Author's avatar By Danyl Bosomworth 05 Feb, 2014
Essential Essential topic

5 ideas to help your journey to nirvana

Optimisation, it’s an important and hot topic. Whether SEO, advertising, email or conversion rate. We want more, we have to. Is it possible to reach an ‘optimised’ place, is it ever done, can we ever arrive at an optimised nirvana of continuous optimisation as we suggested in our recent 7 Steps to Digital Nirvana infographic? Whenever I talk to people, and listen to myself talking sometimes, you’d think that we are seeking a destination, a place where it’s all done. We're optimised!

We asked about how optimised businesses are in their digital optimisation in our recent research on managing digital marketing - it's good to see a fair proportion in the top 2 categories, but the majority don't optimise continuously.

marketing-optimisation-research

My experience is that in reality we never arrive. It’s a little like the idea that, as individuals, we ever reach a state of true happiness - that we’re arrived and done. The reality is that just as life is a journey and happiness is of the moment, so is reaching a perfect state of optimisation and being done. Too much changes around us to make it any other way.
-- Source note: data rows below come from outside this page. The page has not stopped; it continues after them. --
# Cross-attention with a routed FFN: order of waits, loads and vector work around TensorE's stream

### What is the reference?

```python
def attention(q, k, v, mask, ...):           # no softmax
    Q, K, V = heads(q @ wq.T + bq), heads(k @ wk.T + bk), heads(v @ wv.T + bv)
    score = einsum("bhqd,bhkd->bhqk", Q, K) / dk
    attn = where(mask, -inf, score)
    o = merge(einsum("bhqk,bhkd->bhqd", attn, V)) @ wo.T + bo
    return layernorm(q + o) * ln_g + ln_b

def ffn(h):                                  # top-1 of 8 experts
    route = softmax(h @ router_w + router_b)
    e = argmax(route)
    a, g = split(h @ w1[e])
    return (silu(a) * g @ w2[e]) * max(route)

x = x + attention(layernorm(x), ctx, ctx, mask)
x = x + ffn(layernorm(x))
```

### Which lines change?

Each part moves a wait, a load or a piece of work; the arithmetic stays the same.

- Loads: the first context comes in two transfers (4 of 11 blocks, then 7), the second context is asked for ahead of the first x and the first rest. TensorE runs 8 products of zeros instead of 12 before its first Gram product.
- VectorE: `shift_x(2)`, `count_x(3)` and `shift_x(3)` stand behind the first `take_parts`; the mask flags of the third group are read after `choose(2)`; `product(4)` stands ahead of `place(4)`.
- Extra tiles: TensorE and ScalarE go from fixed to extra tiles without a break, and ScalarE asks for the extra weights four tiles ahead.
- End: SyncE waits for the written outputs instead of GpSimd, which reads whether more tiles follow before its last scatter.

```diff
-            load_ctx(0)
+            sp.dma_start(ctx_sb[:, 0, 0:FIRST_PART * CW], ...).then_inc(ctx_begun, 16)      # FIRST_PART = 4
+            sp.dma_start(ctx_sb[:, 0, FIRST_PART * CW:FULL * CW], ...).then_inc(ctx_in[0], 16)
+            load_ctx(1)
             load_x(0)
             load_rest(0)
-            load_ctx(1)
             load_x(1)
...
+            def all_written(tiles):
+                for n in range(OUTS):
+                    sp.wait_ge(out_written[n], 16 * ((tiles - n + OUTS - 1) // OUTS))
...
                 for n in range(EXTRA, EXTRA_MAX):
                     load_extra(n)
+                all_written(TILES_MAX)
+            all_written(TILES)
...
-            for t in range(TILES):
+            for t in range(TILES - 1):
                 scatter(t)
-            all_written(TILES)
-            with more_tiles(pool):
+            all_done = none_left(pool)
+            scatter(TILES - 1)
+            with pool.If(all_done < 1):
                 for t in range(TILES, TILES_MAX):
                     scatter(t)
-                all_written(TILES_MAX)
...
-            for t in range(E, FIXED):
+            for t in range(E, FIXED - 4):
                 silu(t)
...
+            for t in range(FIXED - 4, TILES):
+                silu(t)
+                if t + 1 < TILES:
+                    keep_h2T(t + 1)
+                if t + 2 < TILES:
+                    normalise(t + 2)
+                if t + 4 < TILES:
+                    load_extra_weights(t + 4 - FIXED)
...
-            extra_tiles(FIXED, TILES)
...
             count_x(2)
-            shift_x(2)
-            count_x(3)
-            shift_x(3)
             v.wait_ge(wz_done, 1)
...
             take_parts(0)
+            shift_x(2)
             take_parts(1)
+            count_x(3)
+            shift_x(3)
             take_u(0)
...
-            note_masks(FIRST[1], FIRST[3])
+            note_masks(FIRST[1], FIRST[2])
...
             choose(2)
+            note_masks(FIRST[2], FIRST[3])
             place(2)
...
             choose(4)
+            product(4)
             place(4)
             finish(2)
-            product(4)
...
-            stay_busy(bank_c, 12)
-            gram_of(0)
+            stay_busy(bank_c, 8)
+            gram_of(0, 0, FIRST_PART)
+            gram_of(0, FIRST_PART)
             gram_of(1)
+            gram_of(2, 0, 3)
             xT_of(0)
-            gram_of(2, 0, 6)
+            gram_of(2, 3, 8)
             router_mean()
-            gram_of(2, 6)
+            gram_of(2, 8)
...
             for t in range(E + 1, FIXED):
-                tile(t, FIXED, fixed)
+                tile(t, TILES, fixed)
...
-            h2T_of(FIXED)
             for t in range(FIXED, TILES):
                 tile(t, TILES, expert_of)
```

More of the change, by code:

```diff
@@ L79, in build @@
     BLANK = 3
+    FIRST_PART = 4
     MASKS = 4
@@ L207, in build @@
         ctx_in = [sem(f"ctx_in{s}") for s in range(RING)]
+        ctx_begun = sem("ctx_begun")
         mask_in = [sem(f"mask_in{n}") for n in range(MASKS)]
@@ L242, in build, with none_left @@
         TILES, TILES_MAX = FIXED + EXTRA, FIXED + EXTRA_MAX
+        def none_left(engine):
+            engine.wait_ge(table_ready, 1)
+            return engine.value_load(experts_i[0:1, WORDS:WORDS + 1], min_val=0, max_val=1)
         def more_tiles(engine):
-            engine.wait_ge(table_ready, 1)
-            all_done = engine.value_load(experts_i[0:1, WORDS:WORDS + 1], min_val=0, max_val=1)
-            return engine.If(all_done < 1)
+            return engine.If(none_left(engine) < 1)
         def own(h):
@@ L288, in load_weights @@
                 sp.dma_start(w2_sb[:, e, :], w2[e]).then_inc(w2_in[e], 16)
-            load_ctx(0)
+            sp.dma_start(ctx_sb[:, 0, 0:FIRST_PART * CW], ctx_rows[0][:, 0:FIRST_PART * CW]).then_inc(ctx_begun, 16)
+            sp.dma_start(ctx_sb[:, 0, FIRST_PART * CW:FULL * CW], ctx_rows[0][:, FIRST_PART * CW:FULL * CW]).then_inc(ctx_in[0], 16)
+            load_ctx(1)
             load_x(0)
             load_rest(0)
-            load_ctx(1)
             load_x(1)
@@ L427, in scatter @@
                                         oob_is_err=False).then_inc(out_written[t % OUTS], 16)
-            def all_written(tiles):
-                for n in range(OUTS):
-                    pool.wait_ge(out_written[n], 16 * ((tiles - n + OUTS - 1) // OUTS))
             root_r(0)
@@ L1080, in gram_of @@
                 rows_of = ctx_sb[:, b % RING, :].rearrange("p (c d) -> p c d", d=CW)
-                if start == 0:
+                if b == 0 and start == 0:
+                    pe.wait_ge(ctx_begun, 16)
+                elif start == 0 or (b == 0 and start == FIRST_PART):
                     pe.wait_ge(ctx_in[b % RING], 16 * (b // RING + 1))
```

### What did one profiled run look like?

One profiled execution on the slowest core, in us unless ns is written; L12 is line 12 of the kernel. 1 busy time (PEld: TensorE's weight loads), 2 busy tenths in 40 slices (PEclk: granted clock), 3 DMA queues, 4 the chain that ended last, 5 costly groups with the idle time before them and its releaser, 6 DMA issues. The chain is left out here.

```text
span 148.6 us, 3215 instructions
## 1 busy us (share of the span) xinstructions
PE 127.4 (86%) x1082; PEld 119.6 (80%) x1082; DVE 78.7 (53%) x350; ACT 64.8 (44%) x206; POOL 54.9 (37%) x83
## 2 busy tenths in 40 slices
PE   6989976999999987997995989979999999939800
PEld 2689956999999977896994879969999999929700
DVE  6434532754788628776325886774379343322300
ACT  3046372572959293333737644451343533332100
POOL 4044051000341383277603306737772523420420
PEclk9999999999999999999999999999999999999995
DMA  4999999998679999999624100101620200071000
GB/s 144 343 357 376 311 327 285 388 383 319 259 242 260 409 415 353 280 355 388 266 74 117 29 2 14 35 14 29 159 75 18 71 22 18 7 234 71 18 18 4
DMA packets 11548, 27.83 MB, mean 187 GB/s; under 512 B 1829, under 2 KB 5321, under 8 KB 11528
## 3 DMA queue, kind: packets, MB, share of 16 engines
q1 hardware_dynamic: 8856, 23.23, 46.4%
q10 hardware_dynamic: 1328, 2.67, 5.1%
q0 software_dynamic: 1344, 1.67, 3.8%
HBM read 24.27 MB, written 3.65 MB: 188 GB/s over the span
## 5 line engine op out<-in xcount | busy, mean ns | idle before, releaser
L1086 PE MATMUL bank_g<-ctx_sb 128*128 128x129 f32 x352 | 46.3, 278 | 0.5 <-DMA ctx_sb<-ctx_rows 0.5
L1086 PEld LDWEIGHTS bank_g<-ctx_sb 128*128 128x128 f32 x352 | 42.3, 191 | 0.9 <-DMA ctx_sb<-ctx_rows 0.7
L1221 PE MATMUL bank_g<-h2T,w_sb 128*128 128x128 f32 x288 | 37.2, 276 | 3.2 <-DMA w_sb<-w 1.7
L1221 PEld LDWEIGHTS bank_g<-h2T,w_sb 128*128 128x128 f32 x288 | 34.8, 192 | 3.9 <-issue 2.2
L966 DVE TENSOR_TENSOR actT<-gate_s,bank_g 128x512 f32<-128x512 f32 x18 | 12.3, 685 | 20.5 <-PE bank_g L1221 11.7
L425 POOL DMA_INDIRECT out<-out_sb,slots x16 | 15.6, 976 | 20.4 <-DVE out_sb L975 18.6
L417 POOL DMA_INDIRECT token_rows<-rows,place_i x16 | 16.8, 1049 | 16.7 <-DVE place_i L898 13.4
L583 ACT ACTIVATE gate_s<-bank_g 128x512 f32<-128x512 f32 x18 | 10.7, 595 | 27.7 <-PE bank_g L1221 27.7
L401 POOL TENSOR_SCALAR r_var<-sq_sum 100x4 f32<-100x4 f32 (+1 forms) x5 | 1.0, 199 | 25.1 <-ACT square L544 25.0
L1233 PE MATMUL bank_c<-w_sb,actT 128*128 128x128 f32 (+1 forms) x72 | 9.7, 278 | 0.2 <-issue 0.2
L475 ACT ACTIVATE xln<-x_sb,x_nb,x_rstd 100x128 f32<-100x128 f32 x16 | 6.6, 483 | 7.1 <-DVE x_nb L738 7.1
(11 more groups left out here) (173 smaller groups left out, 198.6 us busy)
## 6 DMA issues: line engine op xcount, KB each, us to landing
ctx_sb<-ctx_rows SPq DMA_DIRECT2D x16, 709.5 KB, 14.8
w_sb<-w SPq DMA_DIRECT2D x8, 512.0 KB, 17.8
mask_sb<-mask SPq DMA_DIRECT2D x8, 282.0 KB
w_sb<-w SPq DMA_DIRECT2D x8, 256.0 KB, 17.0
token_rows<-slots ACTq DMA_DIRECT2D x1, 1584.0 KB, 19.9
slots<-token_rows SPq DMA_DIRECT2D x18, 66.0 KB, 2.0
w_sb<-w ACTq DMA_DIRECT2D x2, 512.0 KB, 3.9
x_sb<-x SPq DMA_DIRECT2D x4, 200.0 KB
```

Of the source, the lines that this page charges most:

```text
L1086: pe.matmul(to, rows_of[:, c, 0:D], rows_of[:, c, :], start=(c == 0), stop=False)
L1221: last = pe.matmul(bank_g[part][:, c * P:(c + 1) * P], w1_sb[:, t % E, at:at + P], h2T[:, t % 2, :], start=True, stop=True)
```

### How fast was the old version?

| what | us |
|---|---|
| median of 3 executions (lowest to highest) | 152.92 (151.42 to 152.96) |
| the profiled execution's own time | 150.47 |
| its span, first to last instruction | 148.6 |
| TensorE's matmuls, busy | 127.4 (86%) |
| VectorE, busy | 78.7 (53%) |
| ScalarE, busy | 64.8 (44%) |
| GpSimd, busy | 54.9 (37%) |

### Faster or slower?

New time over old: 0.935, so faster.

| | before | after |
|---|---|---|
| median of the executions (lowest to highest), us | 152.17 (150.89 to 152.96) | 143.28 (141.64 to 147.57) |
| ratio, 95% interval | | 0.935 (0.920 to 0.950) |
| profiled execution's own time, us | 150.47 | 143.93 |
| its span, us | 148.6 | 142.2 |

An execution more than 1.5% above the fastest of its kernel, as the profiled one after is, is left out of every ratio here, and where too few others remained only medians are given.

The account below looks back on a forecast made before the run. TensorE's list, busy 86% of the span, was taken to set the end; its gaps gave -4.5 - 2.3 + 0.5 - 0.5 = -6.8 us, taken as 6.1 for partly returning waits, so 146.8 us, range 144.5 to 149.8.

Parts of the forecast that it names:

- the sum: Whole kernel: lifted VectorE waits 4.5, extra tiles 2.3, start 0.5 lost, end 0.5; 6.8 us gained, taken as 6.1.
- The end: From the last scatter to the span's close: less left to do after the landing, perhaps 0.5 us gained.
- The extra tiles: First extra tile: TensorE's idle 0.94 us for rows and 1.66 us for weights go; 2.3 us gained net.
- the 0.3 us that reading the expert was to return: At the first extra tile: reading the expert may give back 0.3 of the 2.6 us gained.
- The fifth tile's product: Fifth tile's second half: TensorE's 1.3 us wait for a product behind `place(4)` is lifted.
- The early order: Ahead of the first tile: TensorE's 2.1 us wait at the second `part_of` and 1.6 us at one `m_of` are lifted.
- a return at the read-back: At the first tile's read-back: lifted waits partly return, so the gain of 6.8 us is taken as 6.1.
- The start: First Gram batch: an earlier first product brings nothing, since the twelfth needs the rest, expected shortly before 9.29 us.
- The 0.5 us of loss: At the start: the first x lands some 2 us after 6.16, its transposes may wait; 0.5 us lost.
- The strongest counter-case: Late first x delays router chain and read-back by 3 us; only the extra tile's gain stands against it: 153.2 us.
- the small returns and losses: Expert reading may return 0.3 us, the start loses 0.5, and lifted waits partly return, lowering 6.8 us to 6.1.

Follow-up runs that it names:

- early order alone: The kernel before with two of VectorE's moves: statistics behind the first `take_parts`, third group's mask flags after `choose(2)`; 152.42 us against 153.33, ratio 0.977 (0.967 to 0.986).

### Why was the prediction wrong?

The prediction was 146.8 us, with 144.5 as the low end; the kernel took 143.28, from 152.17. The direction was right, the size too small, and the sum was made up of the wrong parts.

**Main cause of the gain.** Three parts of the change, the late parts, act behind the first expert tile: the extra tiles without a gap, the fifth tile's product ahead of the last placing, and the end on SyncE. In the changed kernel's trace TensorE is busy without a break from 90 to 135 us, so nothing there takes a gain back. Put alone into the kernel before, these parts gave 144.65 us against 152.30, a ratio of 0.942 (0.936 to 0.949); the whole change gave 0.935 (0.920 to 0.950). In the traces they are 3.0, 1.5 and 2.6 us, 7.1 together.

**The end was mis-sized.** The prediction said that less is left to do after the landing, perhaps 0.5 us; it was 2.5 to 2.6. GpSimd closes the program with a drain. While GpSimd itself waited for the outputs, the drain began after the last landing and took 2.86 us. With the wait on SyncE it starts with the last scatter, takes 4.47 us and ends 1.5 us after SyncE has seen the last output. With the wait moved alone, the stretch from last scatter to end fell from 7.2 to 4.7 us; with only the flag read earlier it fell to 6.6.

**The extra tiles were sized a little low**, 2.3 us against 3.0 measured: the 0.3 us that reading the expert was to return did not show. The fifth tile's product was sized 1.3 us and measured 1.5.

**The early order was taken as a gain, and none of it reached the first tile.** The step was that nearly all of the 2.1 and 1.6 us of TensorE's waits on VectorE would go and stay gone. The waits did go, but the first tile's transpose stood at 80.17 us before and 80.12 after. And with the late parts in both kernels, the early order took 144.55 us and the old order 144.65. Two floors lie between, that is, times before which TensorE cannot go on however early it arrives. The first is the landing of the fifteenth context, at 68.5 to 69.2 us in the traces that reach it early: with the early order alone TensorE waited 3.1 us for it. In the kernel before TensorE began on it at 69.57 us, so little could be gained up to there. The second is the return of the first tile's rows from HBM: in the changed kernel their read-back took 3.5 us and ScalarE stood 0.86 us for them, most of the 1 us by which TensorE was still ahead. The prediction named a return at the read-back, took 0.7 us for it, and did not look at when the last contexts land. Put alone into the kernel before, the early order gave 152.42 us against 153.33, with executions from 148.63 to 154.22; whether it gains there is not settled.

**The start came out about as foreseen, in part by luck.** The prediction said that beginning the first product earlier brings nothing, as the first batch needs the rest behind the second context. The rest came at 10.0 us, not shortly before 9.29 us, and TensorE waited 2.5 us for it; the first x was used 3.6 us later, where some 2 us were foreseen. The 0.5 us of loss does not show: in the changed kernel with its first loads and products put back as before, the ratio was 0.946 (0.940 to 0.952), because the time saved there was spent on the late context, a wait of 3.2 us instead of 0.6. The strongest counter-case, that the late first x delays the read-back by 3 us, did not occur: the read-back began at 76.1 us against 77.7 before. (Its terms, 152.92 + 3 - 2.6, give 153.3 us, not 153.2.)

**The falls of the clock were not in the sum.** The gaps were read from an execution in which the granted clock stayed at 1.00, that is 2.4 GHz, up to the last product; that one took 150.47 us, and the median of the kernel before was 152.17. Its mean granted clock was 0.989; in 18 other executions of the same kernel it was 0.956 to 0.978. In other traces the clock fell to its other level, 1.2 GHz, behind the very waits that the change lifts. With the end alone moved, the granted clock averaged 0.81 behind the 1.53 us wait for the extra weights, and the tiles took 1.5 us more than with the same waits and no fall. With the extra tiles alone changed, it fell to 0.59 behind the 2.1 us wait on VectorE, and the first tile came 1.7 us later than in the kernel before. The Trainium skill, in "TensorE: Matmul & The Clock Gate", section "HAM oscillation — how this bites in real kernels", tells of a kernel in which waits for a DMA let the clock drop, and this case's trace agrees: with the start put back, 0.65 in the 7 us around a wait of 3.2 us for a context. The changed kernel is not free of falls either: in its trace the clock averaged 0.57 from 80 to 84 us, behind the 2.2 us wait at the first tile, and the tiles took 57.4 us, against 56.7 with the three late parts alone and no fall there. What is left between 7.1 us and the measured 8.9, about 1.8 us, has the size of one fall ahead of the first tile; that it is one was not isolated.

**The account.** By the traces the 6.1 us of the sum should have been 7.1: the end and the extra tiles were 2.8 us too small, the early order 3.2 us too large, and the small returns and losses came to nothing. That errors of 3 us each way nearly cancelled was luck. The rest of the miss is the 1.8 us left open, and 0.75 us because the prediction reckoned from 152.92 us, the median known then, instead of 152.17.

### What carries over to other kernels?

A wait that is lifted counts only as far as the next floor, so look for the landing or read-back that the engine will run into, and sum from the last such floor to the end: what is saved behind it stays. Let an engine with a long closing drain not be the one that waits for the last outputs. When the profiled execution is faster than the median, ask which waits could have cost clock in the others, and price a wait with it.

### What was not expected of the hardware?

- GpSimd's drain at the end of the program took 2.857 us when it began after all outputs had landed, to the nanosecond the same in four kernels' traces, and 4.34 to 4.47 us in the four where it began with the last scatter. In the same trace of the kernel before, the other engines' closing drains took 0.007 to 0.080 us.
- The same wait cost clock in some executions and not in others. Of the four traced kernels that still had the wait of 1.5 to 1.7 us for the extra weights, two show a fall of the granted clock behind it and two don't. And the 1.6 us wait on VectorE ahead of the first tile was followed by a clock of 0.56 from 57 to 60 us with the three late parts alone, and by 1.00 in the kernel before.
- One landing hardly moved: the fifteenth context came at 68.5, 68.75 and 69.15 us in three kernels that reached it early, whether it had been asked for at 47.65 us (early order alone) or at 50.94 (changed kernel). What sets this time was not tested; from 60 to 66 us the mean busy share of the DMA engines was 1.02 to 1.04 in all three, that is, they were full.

We’re forever dealing with:

  • Changing management agendas
  • New products and services
  • Changes in the market and competitive environment
  • Evolving consumer behaviour and technology
  • Changes in channel effectiveness (including Google search algorithms)

The reality is that optimisation is a never ending, moving feast. So take heart, we’re all in the same boat.

So what’s the answer?

Accept that this is a moving feast, the world we work in, we’re no longer in a relatively static, advertising led environment, we’re in the business of earning and amplifying consumer attention. It’s important to recognise the complexities of marketing today and not get drowned in it - the truth is we’ve never had so much opportunity to out-wit and out-market the competition irrespective of budget, no excuses. That said, there’s little marketing that can be done to escape a rubbish product or service.
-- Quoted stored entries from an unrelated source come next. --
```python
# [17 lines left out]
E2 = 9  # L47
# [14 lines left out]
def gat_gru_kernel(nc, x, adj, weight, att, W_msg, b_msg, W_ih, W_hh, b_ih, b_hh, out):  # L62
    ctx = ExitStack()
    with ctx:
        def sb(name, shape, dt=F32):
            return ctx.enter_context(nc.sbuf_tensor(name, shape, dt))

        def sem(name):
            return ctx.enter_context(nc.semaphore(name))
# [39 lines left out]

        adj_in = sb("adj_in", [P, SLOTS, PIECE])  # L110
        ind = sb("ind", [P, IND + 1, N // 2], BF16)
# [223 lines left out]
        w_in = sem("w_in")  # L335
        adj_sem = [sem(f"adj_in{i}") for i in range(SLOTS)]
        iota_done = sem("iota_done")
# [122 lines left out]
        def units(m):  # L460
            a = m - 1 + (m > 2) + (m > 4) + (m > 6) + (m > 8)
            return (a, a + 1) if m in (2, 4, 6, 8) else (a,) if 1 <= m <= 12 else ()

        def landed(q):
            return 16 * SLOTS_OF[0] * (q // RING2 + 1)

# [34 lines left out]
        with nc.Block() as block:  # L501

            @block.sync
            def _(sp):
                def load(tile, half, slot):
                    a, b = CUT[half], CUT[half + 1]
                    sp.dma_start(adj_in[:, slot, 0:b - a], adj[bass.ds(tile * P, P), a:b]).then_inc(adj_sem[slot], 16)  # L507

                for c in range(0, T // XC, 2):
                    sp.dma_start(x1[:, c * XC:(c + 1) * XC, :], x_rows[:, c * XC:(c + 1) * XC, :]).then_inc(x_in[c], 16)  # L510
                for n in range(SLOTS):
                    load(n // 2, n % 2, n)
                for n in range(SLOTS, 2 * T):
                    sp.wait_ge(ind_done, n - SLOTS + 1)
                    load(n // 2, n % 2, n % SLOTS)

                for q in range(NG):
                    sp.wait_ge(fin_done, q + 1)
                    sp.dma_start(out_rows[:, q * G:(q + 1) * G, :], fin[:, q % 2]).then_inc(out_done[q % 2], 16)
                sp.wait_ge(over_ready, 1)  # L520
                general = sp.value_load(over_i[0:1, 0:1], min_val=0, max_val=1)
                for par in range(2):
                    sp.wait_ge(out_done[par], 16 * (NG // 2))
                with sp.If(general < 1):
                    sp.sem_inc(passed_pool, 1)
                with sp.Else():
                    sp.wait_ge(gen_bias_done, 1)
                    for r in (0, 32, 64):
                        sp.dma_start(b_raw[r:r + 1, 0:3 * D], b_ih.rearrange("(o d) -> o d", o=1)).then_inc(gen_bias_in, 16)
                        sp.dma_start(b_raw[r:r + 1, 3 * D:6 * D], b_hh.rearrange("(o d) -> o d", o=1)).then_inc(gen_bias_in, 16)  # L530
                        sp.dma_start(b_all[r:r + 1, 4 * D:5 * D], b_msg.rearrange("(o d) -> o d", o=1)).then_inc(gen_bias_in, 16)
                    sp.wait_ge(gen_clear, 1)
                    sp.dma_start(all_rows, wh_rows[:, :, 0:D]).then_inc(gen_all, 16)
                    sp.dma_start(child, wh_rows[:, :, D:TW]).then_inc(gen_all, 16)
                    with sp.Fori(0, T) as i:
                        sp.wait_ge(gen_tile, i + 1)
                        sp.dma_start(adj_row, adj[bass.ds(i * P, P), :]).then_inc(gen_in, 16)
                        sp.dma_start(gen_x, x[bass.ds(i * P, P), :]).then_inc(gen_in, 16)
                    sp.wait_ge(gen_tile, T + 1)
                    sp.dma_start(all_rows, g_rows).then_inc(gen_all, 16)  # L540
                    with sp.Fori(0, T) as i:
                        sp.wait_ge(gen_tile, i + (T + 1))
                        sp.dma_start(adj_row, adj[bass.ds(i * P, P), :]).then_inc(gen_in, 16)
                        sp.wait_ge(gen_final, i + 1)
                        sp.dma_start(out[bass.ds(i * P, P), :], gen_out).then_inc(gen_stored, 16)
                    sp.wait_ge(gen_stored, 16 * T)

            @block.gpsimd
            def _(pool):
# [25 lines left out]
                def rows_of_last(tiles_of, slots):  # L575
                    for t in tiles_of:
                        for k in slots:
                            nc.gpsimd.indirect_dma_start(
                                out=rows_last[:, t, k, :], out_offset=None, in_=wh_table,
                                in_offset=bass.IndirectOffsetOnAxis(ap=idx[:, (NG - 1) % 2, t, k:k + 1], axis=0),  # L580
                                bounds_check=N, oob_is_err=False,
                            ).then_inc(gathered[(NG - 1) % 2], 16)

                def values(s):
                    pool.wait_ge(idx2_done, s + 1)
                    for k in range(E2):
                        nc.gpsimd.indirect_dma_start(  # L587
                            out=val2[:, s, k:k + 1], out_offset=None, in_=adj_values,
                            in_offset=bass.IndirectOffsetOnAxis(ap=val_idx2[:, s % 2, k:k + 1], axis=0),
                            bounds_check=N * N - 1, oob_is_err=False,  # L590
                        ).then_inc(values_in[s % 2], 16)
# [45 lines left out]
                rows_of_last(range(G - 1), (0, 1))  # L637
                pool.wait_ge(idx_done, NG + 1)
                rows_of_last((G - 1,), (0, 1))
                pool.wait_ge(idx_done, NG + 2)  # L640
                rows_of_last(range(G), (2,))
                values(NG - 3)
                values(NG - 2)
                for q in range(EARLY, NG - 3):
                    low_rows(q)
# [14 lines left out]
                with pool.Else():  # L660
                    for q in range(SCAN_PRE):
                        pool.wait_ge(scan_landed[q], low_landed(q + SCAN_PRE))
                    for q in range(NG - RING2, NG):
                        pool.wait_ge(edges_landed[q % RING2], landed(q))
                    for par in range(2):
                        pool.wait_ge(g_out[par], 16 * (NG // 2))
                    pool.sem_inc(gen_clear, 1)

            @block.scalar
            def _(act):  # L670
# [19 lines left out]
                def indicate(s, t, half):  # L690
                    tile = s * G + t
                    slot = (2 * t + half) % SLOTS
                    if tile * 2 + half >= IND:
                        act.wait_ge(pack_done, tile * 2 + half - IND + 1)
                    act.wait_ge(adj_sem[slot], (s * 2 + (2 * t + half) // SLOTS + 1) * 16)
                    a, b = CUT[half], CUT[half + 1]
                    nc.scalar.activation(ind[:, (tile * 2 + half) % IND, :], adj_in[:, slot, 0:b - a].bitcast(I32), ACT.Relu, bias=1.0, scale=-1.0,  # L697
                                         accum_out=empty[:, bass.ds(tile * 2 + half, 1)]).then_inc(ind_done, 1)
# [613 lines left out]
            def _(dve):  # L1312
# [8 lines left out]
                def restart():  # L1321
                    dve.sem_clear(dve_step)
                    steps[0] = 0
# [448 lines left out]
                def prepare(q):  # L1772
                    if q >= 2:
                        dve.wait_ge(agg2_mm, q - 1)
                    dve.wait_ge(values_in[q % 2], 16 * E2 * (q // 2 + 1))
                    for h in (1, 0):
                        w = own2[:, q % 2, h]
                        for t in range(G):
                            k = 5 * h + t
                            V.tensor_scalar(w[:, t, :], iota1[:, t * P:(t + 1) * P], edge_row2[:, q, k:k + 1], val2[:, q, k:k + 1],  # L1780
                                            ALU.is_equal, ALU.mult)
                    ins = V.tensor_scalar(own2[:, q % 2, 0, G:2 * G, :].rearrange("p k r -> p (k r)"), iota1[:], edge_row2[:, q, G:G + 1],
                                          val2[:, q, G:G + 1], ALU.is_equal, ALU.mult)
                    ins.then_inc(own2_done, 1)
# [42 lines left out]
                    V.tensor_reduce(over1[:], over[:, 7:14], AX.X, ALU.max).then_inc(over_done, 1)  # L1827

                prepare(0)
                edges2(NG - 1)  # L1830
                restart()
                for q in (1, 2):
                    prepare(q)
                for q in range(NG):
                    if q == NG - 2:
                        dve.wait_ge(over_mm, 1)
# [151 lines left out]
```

The point here - there's is vast amount of never optimisation to be done.

The optimisation journey

Embrace it! Like happiness, marketing nirvana is of the moment and ever changing, not a destination. Represented in quality ROI, and a quest to better it. Being committed to that cause is why you’ve got a well paid job.

5 techniques to help your journey to nirvana

I know that there’s so much information out there in regard to digital marketing, on this site alone you could drown in it. It all depends where you set your horizon - too low and you can’t see the wood for the trees, to high and you’re likely to trip up. It’s a balance, to address today’s need (usually much more ROI and sales led) with tomorrow’s reality (a vastly changing context for marketing).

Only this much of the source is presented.